JDBC replicating tool from scratch

I had simple task to perform — I need to replicate DB from one server to other.

Quite simple, as I thought :)

Let’s take some tool, which can handle all actions I need. And which can be configured as I need.

But, really, I don’t need at #slave all tables. I have to replicate only few tables.  Actually, I need to replicate part of data from #master tables, according to specific requirements.  And in one table I need replication to do only insert but not modify/delete records. And table names in #master and #slave not necessarily must be equals. Oh, almost forget, #master is PostgreSQL, and #slave is MySQL. And #slave in near future could be replaced by either PostgreSQL or Oracle.

Well, I was in need of pretty smart replication tool, which have to be able to do all tasks.  No tool available in world (which I searched) doesn’t met all of the requirements. So, I had to write one.

1. Technology. I’ve chose plain JDBC, because of good support by DB makers, and because my tool doesn’t really care which exactly type is there Database. I can easily replicate from PostgreSQL,MySQL,Oracle, etc. to any of these without changing single line in code, only change meta-info in configuration file.
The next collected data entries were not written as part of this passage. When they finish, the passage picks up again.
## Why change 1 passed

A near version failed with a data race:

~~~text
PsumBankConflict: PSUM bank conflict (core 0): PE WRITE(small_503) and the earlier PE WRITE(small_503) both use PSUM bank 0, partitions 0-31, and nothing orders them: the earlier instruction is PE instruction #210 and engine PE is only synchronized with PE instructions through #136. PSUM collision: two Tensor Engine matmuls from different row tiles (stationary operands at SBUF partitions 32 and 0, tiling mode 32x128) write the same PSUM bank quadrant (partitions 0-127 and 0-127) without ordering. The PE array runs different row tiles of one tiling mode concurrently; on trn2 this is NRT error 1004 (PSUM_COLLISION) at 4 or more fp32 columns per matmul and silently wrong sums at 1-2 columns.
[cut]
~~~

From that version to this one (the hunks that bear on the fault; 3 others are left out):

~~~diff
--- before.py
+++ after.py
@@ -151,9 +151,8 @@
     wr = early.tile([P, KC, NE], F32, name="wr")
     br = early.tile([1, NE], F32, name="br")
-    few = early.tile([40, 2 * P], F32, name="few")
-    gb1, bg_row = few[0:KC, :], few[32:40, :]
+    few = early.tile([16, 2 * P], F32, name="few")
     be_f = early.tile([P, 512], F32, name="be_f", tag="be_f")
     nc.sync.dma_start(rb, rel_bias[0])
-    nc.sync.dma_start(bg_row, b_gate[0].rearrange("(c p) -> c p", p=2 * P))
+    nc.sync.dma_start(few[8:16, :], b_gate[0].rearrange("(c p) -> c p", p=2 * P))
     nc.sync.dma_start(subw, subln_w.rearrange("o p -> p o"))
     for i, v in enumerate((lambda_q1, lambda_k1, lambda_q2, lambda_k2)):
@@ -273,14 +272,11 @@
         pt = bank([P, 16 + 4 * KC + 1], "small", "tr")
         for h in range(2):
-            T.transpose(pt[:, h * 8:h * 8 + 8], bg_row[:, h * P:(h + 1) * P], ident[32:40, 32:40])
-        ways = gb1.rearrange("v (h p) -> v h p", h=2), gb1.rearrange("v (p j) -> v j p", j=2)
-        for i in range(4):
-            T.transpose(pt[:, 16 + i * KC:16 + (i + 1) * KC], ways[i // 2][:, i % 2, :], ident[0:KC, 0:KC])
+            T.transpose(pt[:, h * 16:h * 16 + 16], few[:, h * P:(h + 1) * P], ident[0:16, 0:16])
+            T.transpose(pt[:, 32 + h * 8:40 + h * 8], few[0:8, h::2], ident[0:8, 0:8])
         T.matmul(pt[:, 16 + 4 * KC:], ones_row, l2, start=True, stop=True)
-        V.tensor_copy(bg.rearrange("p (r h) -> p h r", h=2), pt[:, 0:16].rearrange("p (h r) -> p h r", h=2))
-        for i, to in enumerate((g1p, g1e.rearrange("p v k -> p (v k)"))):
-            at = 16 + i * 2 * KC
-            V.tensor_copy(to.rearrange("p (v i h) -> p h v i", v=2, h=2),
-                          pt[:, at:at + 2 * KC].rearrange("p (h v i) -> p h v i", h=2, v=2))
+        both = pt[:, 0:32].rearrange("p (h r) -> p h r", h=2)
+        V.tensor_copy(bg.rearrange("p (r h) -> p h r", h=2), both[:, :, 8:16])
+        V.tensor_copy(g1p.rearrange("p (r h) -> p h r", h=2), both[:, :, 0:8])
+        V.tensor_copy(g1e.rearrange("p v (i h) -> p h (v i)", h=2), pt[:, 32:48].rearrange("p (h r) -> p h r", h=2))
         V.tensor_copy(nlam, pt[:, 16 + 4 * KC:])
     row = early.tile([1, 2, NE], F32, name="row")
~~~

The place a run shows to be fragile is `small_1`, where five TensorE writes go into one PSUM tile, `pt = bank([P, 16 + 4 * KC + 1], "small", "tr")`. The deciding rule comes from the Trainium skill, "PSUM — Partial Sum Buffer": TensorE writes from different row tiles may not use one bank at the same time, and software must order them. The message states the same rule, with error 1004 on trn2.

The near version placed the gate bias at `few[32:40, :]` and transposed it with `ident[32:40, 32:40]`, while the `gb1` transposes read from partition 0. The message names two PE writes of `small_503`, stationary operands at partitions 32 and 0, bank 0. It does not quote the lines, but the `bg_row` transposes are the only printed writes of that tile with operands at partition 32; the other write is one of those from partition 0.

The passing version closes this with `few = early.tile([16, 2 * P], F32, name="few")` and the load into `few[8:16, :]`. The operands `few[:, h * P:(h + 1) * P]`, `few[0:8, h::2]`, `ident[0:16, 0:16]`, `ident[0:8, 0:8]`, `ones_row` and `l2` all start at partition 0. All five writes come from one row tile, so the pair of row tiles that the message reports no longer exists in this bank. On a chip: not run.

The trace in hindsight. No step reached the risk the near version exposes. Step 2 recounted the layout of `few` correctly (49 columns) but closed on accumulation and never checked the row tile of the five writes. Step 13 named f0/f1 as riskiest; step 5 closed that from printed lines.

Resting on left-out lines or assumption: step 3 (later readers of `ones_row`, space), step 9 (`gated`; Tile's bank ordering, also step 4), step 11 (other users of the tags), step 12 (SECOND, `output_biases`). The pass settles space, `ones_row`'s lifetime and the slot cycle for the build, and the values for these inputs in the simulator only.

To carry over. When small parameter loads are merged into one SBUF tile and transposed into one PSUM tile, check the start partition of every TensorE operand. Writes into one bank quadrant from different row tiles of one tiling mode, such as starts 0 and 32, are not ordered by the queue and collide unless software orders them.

2. Caveat: MySQL column names.  My config file contains info about type of DB, mainly because of MySQL. In PostgreSQL I can write such queries:

SELECT COST FROM SOME_TABLE;

Without worrying that cost is reserved word. But in MySQL, I should escape column names:

INSERT INTO `COST` …

3. Caveat: MySQL Timestamp which can be ‘0000-00-00 00:00:00′. Normal bases and programs knew sane dates, NULL dates. MySQL knew one more — it’s Jesus birthday I assume, ‘0000-00-00 00:00:00′. This is crazy and should be avoided.  For Java application, add such string to connection URL:

?zeroDateTimeBehavior=convertToNull

This caveat contains one more bug, even with this fix. Select from table with timestamps returns all rows, for example 5 of them. 3 of them contains valid timestamps (2014-…), and 2 more contains zero dates, which converts to NULL.  Most horrible thing is count(*) returns 3, not 5 :(

I hope this behavior will get fix soon.

4. Caveat: MySQL timestamps ot like to be NULL. When table created, if not specified, Timestamp fields get default properties: Not Null, default value current_timestamp for first, and zero timestamp to all others timestamps. If you want to replicate to MySQL, you should mark all timestamps as nullable (of course, if your application required this).

5. Caveat:  Boolean mapping in MySQL. It’s mapped only to Tinyint(1). If you create tinyint without size, you’ll get Tinyint(4), which is not treated as Boolean.

6. Features: JDBC allowed me create simple ways to replicate data, even not knowing column types, sizes of tables. Of course, order and types of tables must be synced while #slave will be created. But anyway, it’s pretty flexible:

preparedStatement = connection.prepareStatement(«select * from » + name);
preparedStatement.execute();

ResultSetMetaData setMetaData = resultSet.getMetaData();

PreparedStatement statement = connection2.prepareStatement(«Insert into » + name + »  values (?,?,?,?,?)»);

/* count of question marks = setMetaData.getColumnCount() */

resultSet = preparedStatement.getResultSet();

while (resultSet.next())
{

for (int i = 1; i <= setMetaData.getColumnCount(); i++)
{
Object o = resultSet.getObject(i);

statement.setObject(i, o); // yes, that simple.
}

With JDBC you don’t have to worry about any types of SQL Injections — they are simply not working. More, you don’t have to bother escaping string, because you can use code statement.setObject(1, «Any » / \ ‘ \ » ‘.;'; line»);

Of course real replication tool not as trivial as example, it checked for exists data, deleted from master data, need for update, additional conditions.

Anyway, JDBC provides very good and solid ways to interchange data between any types of databases.